Instead of modifying the algorithm, what else can be examined to speed up sprite drawing: well, just hardware or compiler.

Changing the hardware

The first hardware option is simply to buy a faster processor, but as I showed last month, that does not make as much of a difference as magic numbers like MIPS or iCOMP (Intel's measure of processor power) ratings might suggest.

What about the graphics accelerator: some graphics adapters include masked sprite drawing in hardware - such as the Cirrus 5428 device which I just happen to have in my PC (Some information on this and similar devices may be found at the Cirrus site.). Even in the event that hardware drawing proves to be no faster than high speed assembler, it takes the load off the processor. However, the advanced capabilities of video cards and their usage are far from standardised, and it is very difficult to support a number of cards within one program. Since you'd have to implement sprite drawing in software for some boards, you might as well stick with that - only high powered machines are likely to have clever video hardware, and those machines can certainly cope with running the sprite drawing software.

Nevertheless, as I have a device which can perform hardware sprite drawing, I should at least try to characterise its performance. First of all, with my hardware, it is much easier to perform video memory to video memory copies than system (non-video) memory to video memory ones, so I cheated in the next bit of code and drew a sprite on the screen, and then used the hardware accelerator to copy it elsewhere on the screen. Second, the hardware block transfer mechanism does not work very well in mode 13h - this is because, although mode 13h video memory looks very logically laid out, internally it is somewhat of a mess. For mainly historic reasons, each pixel addressed by the processor it actually stored in parts of four separate bytes of video memory. The hardware copy mechanism works best in linear memory modes and so copes very poorly with mode 13h. The recent VESA standard (recent compared with VGA, that is) defines a number of linear graphics modes, but my particular BIOS does not support a linear 320 × mode so I changed to 800 × 600 for this particular experiment (which was much easier to do than try to create a non-standard 320 × 200 linear memory mode - the Scitech Display Doctor could have cured that!). The three extra pieces of code I used appear in Figure 5.

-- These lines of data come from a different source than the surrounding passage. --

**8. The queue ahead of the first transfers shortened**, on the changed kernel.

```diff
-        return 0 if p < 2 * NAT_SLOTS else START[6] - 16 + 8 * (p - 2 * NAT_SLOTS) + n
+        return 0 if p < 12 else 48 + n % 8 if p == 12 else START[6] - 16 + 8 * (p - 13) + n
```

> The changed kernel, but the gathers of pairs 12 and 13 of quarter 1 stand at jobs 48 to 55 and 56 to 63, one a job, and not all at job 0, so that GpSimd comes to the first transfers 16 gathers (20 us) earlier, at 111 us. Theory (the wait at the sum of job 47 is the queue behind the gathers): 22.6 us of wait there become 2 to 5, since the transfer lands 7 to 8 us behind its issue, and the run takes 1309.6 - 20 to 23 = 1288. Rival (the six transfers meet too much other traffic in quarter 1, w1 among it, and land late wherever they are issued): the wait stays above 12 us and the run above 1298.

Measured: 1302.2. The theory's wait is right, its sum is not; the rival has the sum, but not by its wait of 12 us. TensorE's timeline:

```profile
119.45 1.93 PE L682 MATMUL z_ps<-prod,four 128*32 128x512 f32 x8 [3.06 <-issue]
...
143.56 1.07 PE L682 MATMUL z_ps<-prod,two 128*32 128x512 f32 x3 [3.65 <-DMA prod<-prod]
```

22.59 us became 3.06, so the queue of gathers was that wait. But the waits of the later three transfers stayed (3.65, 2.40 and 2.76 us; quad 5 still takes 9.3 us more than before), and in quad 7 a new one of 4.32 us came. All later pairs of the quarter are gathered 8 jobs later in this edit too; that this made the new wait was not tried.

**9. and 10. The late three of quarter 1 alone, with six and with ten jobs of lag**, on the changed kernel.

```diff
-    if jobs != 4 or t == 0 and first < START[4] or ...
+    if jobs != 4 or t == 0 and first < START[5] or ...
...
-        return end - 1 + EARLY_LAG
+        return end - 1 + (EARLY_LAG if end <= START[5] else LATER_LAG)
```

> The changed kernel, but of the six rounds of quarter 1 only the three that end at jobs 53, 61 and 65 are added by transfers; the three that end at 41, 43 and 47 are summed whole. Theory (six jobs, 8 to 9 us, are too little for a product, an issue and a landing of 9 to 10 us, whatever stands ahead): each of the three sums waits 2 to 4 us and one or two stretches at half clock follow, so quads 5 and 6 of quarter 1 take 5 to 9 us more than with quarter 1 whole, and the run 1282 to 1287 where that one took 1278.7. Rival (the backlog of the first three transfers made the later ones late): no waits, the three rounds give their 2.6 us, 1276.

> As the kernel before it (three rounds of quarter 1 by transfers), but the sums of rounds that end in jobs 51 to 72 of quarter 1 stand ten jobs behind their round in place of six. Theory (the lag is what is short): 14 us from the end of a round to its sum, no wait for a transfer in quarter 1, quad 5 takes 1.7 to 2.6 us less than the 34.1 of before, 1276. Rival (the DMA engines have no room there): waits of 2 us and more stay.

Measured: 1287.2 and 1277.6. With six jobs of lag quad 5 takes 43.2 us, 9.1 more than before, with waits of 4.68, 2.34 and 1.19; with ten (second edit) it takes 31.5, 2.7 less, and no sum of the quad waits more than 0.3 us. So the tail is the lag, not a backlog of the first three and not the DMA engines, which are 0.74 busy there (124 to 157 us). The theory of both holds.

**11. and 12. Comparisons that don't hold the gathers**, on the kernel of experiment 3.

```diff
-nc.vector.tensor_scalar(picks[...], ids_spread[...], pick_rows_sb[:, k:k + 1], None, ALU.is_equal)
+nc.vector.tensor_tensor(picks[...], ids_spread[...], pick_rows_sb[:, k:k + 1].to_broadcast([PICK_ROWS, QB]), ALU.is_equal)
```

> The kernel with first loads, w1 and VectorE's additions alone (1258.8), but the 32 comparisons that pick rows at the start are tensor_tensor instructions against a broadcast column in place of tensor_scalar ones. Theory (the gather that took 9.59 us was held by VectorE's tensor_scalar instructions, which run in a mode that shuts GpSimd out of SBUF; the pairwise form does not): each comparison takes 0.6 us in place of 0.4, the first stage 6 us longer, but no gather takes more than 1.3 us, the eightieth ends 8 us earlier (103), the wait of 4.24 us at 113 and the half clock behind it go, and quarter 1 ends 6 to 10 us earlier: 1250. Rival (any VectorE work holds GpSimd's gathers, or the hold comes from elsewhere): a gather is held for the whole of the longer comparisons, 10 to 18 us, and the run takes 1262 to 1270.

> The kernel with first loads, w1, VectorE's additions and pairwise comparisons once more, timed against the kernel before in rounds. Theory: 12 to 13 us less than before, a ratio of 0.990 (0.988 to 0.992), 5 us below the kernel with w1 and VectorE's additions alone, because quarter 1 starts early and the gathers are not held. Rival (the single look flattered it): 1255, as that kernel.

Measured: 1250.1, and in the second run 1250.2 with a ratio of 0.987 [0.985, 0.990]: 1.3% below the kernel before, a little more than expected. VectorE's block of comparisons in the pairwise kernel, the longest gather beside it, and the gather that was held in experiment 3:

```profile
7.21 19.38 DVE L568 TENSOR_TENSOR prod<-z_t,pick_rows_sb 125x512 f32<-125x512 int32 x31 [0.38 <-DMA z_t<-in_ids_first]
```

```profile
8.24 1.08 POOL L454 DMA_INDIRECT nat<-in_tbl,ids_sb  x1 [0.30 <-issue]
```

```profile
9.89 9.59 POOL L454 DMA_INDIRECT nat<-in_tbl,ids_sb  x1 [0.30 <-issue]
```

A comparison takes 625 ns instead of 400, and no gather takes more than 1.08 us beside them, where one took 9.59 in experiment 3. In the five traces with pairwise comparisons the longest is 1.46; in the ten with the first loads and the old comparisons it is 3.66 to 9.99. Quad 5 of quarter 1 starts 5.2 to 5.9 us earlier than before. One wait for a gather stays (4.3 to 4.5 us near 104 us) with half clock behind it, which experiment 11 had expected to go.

Figure 5: Using Cirrus hardware sprite drawing
(a) Setting a VESA screen mode

union REGS r;
r.x.ax = 0x4F02;               // VESA set mode command
r.x.bx = 0x103;                // 800 x 600 x 256 mode
int86( vidInt, &r, &r );
(b) Initialising the block copy hardware

void Image::initialiseBlt() const
{
  // Make source image
  plotSlowC( 0, 0 );

  // Source and destination pitch - screen width
  outport( 0x3CE, ( Screen_width << 8     ) | 0x24 );
  outport( 0x3CE, ( Screen_width & 0xFF00 ) | 0x25 );
  outport( 0x3CE, ( Screen_width << 8     ) | 0x26 );
  outport( 0x3CE, ( Screen_width & 0xFF00 ) | 0x27 );

  // Write mode - copy source
  outport( 0x3CE, 0x0D32 );

  // Copy mode - transparency compare
  outport( 0x3CE, 0x0830 );

  // Set transparency colour = 0
  outport( 0x3CE, 0x0034 );
  outport( 0x3CE, 0x0035 );

  // Set transparency mask = 0
  outport( 0x3CE, 0x0038 );
  outport( 0x3CE, 0x0039 );
}
(c) Triggering the hardware copy

void Image::plotHw( Coord x, Coord y ) const
{
  register const unsigned short port = 0x3CE;

  // Wait until blitter is free
  outportb( port, 0x31 );
  while( inportb( 0x3CF ) & 1 );

  // Set up width of blt
  outport( port, ( ( _width - 1 ) << 8 ) | 0x20 );
  outport( port, 0x0021 );

  // Height of blt
  outport( port, ( ( _height - 1 ) << 8 ) | 0x22 );
  outport( port, 0x0023 );

  // Set up destination address
  register const unsigned long dest =
                 (unsigned long)y * Screen_width + x;
  outport( port, (unsigned short)( dest << 8                ) | 0x28 );
  outport( port, (unsigned short)( ( dest & 0xFF00 )        ) | 0x29 );
  outport( port, (unsigned short)( ( dest & 0xF0000L ) << 8 ) | 0x2A );

  // Set up source address - ( 0, 0 )
  outport( port, 0x002C );
  outport( port, 0x002D );
  outport( port, 0x002E );

  // Finally, start the copy
  outport( port, 0x0231 );
}

Figure 5a changes to the 800 × 600 video mode, similar to the vidInterrupt() mode change routine given last time, but for VESA modes. (This is the old style VESA mode set operation-the current standard, 2.0, removes the emphasis on mode numbers and defines modes by characteristics such as pixel width, height and colour depth: see http://www.vesa.org for more information.)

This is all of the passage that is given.